Please look for the string "early" below and report every line in which it occurs.

Start of Block

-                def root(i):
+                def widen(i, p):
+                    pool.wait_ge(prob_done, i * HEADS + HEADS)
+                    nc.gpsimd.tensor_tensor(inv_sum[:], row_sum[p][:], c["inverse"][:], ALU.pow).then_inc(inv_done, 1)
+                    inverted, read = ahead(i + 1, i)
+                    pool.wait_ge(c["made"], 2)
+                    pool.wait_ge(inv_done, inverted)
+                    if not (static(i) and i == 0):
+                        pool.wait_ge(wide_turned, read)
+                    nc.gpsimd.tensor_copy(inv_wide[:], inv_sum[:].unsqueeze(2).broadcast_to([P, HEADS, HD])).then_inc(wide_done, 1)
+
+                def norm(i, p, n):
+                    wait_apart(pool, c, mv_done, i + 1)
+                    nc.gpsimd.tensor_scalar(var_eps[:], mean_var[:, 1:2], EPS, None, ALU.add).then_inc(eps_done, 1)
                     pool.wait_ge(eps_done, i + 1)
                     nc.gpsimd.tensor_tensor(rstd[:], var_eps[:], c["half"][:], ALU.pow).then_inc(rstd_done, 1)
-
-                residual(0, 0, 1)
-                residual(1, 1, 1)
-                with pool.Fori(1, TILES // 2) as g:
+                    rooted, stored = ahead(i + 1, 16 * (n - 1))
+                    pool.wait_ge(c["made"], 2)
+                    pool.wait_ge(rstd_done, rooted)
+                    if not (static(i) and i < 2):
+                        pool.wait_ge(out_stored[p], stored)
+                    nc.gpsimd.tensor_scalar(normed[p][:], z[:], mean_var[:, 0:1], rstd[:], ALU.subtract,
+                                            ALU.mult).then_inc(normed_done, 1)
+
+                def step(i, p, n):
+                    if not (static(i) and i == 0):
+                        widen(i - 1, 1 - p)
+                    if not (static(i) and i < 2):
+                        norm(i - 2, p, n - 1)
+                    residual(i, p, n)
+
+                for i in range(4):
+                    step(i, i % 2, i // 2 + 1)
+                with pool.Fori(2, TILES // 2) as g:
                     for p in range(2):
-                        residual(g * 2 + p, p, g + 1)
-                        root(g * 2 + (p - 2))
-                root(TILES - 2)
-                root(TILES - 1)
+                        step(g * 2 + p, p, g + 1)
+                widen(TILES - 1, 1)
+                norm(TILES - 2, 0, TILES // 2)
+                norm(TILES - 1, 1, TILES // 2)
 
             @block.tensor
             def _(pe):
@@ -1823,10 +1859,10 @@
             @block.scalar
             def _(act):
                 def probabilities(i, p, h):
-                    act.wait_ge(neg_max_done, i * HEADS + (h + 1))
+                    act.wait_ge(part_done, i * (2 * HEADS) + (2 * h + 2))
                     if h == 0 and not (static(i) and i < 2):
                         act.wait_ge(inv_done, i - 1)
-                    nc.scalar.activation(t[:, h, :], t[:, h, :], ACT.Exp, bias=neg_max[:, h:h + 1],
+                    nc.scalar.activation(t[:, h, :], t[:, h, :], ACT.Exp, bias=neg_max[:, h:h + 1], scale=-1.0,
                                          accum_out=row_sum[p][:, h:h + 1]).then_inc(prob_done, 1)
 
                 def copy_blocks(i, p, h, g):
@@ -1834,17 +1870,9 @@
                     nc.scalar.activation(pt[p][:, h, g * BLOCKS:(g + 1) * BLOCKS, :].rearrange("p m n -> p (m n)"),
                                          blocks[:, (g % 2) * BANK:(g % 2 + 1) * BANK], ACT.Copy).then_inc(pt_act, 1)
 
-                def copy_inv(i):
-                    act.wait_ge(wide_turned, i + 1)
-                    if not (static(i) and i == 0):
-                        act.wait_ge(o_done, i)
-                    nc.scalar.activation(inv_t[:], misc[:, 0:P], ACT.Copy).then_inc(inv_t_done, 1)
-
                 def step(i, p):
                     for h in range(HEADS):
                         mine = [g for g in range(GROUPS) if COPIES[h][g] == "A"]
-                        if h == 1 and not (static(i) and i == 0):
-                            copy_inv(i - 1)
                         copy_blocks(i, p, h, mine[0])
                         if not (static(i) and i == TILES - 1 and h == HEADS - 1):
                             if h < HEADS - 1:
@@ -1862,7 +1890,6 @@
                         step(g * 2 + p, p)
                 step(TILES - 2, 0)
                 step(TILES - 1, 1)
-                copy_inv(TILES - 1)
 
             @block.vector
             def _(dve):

End of Block
Start of Block

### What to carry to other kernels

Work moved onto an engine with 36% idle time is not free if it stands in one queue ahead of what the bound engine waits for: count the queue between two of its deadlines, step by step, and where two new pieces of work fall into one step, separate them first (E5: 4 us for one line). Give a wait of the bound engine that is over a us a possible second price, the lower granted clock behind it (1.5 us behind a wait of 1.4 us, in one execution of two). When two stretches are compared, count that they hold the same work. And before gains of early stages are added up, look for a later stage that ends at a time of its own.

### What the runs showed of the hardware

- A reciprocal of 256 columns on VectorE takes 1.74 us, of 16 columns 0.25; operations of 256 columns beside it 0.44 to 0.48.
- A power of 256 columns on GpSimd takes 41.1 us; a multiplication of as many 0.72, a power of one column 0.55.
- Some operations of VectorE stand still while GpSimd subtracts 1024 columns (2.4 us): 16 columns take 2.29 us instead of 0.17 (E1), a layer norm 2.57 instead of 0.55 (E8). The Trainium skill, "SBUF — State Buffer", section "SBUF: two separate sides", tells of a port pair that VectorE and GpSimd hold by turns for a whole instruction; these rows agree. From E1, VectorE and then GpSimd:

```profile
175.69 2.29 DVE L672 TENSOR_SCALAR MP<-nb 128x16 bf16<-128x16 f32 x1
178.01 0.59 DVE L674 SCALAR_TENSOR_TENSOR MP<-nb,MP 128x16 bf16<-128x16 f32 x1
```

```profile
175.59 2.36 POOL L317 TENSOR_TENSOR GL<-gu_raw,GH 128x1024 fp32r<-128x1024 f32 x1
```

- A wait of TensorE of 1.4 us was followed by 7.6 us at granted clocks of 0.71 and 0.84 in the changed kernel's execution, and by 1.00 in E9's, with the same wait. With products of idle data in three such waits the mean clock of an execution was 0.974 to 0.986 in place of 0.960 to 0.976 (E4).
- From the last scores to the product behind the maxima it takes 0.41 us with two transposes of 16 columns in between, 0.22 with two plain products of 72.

End of Block
Start of Block

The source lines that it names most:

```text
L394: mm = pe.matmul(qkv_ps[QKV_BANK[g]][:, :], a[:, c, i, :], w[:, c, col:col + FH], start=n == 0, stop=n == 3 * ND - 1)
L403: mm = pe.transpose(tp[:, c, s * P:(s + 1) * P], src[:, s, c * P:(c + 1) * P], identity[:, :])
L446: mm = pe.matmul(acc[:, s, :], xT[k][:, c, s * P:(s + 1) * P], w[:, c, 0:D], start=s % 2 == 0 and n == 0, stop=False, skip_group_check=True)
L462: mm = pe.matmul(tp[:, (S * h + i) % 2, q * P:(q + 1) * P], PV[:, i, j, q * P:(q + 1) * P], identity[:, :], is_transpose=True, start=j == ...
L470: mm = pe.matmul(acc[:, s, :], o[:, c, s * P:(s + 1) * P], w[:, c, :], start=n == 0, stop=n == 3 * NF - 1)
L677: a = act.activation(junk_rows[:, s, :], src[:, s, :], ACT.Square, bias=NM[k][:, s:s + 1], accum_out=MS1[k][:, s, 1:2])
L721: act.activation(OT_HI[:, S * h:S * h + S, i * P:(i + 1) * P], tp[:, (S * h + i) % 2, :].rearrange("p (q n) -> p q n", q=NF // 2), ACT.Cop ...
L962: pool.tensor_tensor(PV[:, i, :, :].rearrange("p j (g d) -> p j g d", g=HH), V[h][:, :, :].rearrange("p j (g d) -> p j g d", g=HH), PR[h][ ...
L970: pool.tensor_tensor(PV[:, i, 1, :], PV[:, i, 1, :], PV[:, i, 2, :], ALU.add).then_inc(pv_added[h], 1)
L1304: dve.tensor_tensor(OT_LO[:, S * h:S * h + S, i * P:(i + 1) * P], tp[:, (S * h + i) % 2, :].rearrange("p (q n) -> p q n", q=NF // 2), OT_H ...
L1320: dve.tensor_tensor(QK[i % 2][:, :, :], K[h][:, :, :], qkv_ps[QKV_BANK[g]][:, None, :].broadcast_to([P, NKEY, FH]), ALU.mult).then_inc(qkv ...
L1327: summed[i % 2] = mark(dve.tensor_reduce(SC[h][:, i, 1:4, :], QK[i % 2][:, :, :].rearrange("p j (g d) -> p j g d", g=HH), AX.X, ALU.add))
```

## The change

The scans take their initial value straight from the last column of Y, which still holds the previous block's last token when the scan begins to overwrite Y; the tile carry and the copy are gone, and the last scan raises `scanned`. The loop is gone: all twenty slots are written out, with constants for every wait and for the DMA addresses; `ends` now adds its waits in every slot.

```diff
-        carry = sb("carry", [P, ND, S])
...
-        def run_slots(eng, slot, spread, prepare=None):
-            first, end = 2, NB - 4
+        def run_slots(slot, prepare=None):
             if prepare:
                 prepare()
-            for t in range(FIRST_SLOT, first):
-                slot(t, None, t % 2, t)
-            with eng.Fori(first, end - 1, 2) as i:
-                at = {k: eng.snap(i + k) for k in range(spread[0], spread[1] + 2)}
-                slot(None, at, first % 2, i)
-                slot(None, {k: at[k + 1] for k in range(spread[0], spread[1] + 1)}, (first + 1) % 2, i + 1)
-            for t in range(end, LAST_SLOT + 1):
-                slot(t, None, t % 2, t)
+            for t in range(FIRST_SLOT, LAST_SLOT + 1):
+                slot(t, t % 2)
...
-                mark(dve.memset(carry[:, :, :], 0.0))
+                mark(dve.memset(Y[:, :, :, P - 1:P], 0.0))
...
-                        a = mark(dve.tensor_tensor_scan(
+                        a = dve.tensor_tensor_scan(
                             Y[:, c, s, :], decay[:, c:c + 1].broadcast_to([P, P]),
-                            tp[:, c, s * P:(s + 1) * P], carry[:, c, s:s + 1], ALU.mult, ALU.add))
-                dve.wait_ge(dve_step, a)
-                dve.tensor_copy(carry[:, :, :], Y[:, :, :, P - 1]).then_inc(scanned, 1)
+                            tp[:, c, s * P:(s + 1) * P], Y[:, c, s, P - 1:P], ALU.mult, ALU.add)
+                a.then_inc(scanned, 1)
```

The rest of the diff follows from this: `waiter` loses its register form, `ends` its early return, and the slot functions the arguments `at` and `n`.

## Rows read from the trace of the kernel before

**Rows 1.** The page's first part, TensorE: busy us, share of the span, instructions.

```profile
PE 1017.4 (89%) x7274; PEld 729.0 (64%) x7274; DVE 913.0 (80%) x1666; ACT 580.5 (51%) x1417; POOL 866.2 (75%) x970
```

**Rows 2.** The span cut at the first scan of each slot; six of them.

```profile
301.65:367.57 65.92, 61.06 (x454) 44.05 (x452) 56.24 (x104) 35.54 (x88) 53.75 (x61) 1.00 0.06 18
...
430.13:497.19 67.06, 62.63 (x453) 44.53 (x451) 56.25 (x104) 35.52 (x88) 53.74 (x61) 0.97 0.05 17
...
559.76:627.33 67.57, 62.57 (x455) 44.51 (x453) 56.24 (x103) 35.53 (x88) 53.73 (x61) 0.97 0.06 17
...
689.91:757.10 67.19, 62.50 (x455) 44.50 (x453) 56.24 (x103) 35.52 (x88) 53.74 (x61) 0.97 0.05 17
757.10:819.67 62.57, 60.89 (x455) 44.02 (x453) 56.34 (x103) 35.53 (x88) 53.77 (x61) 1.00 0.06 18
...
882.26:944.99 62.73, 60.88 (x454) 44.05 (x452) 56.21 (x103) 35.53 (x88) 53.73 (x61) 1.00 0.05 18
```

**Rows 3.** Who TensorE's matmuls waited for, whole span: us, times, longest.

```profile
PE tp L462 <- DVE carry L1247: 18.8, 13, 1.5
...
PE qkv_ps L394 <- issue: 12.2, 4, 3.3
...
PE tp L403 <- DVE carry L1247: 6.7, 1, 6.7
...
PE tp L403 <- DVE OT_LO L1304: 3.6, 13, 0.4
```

End of Block

■ **EXERCISE SOLUTION**:
Work moved onto an engine with 36% idle time is not free if it stands in one queue ahead of what the bound engine waits for: count the queue between two of its deadlines, step by step, and where two new pieces of work fall into one step, separate them first (E5: 4 us for one line). Give a wait of the bound engine that is over a us a possible second price, the lower granted clock behind it (1.5 us behind a wait of 1.4 us, in one execution of two). When two stretches are compared, count that they hold the same work. And before gains of early stages are added up, look for a later stage that ends at a time of its own.
The rest of the diff follows from this: `waiter` loses its register form, `ends` its early return, and the slot functions the arguments `at` and `n`.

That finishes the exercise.